Exercise inputs:
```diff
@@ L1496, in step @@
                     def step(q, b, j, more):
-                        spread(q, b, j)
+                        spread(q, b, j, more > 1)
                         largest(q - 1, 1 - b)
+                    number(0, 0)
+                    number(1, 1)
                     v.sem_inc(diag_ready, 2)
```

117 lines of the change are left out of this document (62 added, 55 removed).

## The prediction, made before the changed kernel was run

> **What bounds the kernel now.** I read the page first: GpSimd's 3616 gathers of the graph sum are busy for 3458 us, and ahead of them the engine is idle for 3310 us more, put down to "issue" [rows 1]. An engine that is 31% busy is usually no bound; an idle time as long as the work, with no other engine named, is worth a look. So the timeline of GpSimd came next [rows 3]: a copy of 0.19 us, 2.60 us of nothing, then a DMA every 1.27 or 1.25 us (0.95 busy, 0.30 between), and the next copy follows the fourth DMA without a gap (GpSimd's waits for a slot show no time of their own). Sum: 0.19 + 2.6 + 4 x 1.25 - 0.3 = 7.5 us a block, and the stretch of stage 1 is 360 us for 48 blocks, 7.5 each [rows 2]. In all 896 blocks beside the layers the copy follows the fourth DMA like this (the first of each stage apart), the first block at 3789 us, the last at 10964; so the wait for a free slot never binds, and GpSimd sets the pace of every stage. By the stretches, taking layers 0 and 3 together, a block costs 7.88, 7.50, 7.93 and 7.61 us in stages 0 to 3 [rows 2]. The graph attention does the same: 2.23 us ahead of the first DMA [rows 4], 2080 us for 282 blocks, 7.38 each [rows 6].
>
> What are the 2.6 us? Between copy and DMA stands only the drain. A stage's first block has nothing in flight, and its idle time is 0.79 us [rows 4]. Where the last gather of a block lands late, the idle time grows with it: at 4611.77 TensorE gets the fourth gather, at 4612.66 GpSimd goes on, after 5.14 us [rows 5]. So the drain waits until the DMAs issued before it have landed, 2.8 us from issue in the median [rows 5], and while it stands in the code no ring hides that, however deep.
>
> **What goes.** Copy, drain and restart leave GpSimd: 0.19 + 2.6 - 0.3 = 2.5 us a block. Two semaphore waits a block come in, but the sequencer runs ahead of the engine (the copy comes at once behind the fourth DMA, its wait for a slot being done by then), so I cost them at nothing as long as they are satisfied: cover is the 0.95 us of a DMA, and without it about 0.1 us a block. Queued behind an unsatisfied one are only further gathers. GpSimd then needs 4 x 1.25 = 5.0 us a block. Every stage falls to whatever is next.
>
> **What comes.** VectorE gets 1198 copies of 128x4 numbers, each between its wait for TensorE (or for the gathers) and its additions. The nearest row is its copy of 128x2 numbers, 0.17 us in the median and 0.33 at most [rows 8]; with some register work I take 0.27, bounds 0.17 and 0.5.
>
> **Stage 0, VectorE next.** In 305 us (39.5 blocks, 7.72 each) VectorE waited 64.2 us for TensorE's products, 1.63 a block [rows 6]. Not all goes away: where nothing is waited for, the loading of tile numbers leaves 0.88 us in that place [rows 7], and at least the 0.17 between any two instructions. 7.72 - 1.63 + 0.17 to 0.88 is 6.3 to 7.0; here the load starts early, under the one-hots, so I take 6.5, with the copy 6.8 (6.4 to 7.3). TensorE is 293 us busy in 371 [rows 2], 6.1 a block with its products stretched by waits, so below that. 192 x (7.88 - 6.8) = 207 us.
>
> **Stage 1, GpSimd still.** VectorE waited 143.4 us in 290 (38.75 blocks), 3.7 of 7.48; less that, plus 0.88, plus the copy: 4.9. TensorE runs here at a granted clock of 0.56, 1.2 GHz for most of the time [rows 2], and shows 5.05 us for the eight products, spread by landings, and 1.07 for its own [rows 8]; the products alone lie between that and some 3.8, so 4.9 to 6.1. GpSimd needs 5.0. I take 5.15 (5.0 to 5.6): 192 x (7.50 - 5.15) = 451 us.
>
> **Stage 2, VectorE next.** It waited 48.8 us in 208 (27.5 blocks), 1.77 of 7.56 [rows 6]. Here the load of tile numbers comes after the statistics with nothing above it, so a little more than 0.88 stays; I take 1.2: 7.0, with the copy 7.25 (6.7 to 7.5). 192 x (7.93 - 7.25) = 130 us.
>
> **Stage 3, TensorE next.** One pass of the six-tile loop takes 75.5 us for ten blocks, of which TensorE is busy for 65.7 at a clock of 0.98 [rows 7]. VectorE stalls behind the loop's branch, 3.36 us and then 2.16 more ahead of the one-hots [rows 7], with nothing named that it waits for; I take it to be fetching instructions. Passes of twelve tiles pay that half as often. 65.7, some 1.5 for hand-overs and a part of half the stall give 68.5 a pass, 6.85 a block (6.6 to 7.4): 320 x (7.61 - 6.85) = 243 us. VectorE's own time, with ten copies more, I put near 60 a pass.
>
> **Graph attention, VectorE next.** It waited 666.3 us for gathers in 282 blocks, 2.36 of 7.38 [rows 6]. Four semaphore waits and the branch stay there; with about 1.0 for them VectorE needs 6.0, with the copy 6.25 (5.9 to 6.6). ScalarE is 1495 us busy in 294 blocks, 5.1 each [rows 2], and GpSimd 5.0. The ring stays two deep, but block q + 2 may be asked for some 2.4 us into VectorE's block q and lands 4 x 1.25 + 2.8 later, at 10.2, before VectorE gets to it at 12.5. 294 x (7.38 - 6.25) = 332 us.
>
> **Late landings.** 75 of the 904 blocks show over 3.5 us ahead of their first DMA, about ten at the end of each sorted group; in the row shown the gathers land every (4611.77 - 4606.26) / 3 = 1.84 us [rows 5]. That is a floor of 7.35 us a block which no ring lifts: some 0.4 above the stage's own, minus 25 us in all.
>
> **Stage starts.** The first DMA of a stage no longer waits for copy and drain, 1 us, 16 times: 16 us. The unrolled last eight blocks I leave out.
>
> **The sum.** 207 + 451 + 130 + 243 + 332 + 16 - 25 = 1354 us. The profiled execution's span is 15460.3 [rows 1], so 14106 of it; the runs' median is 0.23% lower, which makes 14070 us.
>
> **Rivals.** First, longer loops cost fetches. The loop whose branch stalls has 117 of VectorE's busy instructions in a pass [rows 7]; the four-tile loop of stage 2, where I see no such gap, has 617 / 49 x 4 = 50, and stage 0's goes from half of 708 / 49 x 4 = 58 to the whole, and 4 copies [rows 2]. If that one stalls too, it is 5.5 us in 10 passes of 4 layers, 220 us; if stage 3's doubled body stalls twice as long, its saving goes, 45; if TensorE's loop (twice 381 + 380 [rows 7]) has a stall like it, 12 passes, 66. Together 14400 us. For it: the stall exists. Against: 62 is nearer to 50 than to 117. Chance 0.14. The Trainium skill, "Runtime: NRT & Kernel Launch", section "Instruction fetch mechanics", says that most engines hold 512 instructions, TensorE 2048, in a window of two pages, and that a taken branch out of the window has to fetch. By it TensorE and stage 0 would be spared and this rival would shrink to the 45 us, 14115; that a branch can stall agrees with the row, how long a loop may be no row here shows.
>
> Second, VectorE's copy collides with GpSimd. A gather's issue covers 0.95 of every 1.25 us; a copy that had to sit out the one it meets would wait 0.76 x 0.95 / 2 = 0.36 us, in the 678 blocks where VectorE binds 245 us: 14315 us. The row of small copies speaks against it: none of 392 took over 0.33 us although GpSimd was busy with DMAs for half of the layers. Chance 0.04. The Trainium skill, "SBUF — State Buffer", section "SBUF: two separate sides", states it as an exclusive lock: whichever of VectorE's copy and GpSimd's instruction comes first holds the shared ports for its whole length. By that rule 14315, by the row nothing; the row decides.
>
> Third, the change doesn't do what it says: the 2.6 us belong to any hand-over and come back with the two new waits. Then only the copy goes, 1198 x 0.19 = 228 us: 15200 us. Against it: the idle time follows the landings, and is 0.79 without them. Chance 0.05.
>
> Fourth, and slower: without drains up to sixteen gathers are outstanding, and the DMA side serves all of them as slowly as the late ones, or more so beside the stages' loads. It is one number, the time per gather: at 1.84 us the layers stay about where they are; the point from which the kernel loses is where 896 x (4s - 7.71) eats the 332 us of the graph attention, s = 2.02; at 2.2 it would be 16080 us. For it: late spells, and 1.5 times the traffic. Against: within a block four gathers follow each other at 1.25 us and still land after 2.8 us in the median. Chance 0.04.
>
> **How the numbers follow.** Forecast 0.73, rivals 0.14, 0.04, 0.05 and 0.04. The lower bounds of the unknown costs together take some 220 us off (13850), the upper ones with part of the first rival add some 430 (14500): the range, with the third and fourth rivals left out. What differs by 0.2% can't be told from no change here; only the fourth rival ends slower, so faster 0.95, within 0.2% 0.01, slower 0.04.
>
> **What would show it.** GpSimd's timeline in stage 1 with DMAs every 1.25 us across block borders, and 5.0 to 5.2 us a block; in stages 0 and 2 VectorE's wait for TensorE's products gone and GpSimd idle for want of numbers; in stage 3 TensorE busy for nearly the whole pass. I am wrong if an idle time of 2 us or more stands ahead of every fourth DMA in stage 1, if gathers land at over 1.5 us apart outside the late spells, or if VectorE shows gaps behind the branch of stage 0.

Work request:
Look over the listing. Pull out every line with the string "above" in it.

Solution to the problem:
> **Stage 2, VectorE next.** It waited 48.8 us in 208 (27.5 blocks), 1.77 of 7.56 [rows 6]. Here the load of tile numbers comes after the statistics with nothing above it, so a little more than 0.88 stays; I take 1.2: 7.0, with the copy 7.25 (6.7 to 7.5). 192 x (7.93 - 7.25) = 130 us.
> **Late landings.** 75 of the 904 blocks show over 3.5 us ahead of their first DMA, about ten at the end of each sorted group; in the row shown the gathers land every (4611.77 - 4606.26) / 3 = 1.84 us [rows 5]. That is a floor of 7.35 us a block which no ring lifts: some 0.4 above the stage's own, minus 25 us in all.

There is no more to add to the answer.